- **PROBLEM TO WORK ON**: Within the entries below, the lines from the one with "L3_attn_modr_w1: float32 [128, 32]" through the one with "L3_attn_m_out_w: float32 [256, 128]" are to be set down exactly, both ends kept.

Collection entries:
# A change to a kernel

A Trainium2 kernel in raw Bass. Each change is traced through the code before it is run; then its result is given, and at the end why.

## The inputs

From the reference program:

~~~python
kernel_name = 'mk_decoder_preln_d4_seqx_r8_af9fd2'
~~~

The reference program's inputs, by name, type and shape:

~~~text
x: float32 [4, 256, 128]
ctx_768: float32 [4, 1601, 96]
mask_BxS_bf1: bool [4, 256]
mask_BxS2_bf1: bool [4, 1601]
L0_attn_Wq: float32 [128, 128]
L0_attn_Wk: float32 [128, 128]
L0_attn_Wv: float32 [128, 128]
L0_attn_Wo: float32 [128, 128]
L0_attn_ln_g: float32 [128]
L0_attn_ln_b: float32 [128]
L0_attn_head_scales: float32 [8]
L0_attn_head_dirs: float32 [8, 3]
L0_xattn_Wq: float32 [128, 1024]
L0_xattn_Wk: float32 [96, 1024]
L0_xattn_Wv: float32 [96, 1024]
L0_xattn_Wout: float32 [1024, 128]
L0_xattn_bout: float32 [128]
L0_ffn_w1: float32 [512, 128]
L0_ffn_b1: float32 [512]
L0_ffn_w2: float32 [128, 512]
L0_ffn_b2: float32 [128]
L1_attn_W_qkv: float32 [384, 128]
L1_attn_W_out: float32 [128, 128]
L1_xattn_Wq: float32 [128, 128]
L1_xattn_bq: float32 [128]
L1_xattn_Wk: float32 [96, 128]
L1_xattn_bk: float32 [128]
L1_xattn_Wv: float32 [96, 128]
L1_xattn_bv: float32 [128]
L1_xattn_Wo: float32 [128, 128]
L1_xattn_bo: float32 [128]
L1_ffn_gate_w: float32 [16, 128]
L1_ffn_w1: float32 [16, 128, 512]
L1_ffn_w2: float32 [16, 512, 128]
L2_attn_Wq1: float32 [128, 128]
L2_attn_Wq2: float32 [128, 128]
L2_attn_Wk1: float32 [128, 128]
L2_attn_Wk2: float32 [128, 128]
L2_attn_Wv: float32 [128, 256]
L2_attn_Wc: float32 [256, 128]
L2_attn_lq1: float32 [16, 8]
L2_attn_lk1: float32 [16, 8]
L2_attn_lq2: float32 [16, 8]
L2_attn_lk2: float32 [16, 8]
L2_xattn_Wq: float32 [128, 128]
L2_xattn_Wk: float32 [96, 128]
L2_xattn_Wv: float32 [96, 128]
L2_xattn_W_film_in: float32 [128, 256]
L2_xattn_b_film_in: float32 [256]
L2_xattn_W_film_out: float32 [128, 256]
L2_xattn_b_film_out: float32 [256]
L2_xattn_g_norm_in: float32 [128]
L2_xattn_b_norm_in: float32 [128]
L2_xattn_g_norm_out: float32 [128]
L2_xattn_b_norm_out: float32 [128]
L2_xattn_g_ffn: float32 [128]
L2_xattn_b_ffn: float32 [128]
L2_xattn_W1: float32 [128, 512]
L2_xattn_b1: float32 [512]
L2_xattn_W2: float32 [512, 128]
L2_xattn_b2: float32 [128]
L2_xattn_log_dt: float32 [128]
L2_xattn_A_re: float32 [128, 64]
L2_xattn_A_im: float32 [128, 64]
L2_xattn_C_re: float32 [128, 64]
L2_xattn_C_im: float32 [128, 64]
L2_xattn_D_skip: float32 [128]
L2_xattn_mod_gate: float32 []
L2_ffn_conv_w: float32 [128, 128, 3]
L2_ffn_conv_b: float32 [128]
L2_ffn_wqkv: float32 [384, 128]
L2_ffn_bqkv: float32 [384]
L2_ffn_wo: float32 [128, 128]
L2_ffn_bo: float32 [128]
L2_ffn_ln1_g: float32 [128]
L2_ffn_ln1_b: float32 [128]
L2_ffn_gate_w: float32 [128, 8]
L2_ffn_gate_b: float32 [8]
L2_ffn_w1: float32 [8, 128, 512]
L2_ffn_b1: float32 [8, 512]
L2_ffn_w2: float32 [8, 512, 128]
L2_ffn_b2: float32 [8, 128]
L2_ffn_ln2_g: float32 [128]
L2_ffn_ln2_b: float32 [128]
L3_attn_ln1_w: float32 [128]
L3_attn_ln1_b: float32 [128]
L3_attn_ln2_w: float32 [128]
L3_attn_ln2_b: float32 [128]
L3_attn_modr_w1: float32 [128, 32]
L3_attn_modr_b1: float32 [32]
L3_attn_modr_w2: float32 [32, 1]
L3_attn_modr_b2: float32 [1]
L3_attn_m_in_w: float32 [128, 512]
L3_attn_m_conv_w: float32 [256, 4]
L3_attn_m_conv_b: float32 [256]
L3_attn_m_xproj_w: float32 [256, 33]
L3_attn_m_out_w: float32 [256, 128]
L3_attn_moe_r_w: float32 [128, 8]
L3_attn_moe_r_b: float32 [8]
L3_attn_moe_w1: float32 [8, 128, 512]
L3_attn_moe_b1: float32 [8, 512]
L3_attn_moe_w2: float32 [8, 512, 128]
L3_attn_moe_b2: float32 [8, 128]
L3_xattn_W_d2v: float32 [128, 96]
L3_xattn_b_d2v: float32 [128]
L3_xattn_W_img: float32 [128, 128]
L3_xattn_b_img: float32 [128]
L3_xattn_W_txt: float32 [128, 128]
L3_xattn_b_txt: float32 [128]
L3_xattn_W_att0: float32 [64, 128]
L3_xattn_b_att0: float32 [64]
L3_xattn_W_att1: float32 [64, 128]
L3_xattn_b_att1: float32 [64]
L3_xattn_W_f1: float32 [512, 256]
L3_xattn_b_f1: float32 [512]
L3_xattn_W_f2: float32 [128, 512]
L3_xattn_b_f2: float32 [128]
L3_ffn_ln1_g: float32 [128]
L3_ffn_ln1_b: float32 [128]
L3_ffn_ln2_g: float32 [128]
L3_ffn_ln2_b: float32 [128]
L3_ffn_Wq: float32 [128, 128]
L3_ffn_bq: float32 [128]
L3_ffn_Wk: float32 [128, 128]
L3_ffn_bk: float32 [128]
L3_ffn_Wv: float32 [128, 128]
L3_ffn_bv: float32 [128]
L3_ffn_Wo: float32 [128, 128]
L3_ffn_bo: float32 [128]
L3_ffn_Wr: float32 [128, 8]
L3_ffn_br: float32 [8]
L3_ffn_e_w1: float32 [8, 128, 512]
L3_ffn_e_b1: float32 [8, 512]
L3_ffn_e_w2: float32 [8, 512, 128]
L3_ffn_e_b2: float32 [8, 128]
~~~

- **WRITTEN RESPONSE**:
L3_attn_modr_w1: float32 [128, 32]
L3_attn_modr_b1: float32 [32]
L3_attn_modr_w2: float32 [32, 1]
L3_attn_modr_b2: float32 [1]
L3_attn_m_in_w: float32 [128, 512]
L3_attn_m_conv_w: float32 [256, 4]
L3_attn_m_conv_b: float32 [256]
L3_attn_m_xproj_w: float32 [256, 33]
L3_attn_m_out_w: float32 [256, 128]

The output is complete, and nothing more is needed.